Elasticsearch for...Regular Java Developers
[This is a bit long. If you just want to use the code go ahead and clone this repo]
A few years ago, when I started playing with Elasticsearch I was expecting the tool to be more 'Java Friendly', after all, ES is a service, written in Java backed by a search engine (Lucene) also written in Java!
By the time I didn't like the official
because I was looking for something that felt more like Hibernate and Spring-ORM. The corresponding Spring Data Elasticsearch was also a disapointment for many reasons, such as explicitly requiring an @Id embedded in the document and the coupling with the binary transfer protocols (thrift) as well as the elasticsearch jar itself, which in turn transitively brings along several companions such as Lucene, Netty and JNA to name a few.
To put simply, what I was looking for initially, besides basic CRUD-support, was to provide 4 main features:
1)Transparent bi-directional type conversion:
ITypedApi<VO> api = ...
VO vo = new VO();
vo.timestamp = LocalDateTime.now();
vo.title = "A short summary";
vo.someNumber = 1;
String autoID = api.insert(vo);
VO recovered = api.get(autoID);
Assert.assertEquals(vo, recovered);
vo.title="No Title";
api.saveOrUpdate(id,vo);
recovered = api.get(autoID);
Assert.assertEquals(vo, recovered);
2)JDK-8 Streaming support (Bulk Inserts and Paged Fetching):
Stream<SomeType> source = ...
BulkInsertResult result = api.bulkInsert(source);//wraps cnt, ok, err...
/*
Tunnable Chunked Evaluation: Use sensible defaults and allow clients
control the balance of Remote Roundtrips (Rest Calls)
vs Memory Footprint (Page Size)
*/
Stream<SomeType> scroll = api.query(...,optionalTuning);
// Stream is lazilly populated with data from storage backend
scroll.forEach(t->{...});
3)Constructs that would benefit from strong statically typed languages: ES JSON parlance is great and well built, but I don't want me or my team googling every time the need for nesting a range query in a should clause shows up. Yes, I want to shamelessly be able to use my editor's content assist.
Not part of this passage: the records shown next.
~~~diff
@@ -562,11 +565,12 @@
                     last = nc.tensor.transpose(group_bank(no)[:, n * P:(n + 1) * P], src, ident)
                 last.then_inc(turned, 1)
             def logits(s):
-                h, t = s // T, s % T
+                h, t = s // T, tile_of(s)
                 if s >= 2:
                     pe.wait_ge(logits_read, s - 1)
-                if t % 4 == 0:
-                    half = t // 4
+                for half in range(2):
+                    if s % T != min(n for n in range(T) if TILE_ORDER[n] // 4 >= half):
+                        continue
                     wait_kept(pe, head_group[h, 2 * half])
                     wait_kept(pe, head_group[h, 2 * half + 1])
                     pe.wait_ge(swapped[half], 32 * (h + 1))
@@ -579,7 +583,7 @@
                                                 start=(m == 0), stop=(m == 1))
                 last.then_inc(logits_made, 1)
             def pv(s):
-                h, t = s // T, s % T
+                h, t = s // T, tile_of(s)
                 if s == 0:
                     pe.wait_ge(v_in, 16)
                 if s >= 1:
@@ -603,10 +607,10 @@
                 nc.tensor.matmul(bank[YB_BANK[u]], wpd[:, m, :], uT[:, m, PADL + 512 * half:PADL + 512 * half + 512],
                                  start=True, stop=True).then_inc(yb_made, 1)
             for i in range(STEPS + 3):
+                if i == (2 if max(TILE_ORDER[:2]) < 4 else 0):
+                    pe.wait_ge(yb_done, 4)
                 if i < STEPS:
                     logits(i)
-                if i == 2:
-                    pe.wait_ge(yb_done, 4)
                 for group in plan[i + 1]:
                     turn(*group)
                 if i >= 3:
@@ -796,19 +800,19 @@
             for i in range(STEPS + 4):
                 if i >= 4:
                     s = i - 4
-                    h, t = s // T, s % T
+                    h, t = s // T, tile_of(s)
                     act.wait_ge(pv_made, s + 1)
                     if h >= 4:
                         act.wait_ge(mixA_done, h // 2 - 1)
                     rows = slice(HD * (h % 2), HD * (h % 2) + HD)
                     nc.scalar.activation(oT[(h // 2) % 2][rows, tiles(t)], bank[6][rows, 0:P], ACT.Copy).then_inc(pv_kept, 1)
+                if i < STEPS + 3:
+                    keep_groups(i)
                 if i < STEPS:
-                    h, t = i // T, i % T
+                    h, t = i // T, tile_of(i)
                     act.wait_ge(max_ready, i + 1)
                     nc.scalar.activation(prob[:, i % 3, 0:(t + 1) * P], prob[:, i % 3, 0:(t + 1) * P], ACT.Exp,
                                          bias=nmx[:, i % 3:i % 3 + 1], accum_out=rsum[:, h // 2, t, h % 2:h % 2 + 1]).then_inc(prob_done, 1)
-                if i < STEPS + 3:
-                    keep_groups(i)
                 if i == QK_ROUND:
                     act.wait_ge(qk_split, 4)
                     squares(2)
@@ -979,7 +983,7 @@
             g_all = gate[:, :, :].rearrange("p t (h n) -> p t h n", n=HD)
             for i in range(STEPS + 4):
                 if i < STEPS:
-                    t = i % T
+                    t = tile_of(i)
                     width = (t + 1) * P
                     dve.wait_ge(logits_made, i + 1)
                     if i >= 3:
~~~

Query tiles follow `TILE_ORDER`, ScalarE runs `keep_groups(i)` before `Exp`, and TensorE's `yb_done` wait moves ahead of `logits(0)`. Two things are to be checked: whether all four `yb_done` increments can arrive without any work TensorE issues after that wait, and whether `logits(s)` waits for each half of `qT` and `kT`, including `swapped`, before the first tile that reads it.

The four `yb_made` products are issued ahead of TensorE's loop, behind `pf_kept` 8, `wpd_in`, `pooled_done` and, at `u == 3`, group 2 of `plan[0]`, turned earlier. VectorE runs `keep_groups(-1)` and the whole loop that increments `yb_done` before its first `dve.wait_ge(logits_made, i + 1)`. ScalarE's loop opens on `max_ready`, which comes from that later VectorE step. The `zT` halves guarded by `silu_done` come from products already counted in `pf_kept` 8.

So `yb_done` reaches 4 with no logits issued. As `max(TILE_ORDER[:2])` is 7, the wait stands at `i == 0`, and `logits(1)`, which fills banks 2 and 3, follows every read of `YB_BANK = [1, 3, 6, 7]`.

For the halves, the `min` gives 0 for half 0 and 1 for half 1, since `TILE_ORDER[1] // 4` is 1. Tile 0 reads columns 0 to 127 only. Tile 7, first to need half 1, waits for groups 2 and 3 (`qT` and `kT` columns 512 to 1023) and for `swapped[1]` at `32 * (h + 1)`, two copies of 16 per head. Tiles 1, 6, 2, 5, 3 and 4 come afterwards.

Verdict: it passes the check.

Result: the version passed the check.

4)To use indices, primarilly as a fast, distributed and fault-tolerant MultiMap-like data structures, leaving full-text capabilities to be manually activacted by advanced users. In earlier ES versions, indices used to be created with sub-optimal metafields such as _all and even in more recent versions, some under-the-hood operations like automatically indexing 2 versions of the same field (one analyzed and the keyword value) still remain as out-of-the-box features.
[You might be asking: "Why use a full-text search engine as a key-value store?"
First and foremost, the kind of application I have to build and the kind of contracts I work with (Airspace & Defense) seldom require 'did you mean...' searches and often indulge me with expensive and state of the art hardware. I mean, if you're given the opportunity of working with brand new boxes of NVMe SSDs you must do them justice by deploying software that will take full advantage of it's capabilities.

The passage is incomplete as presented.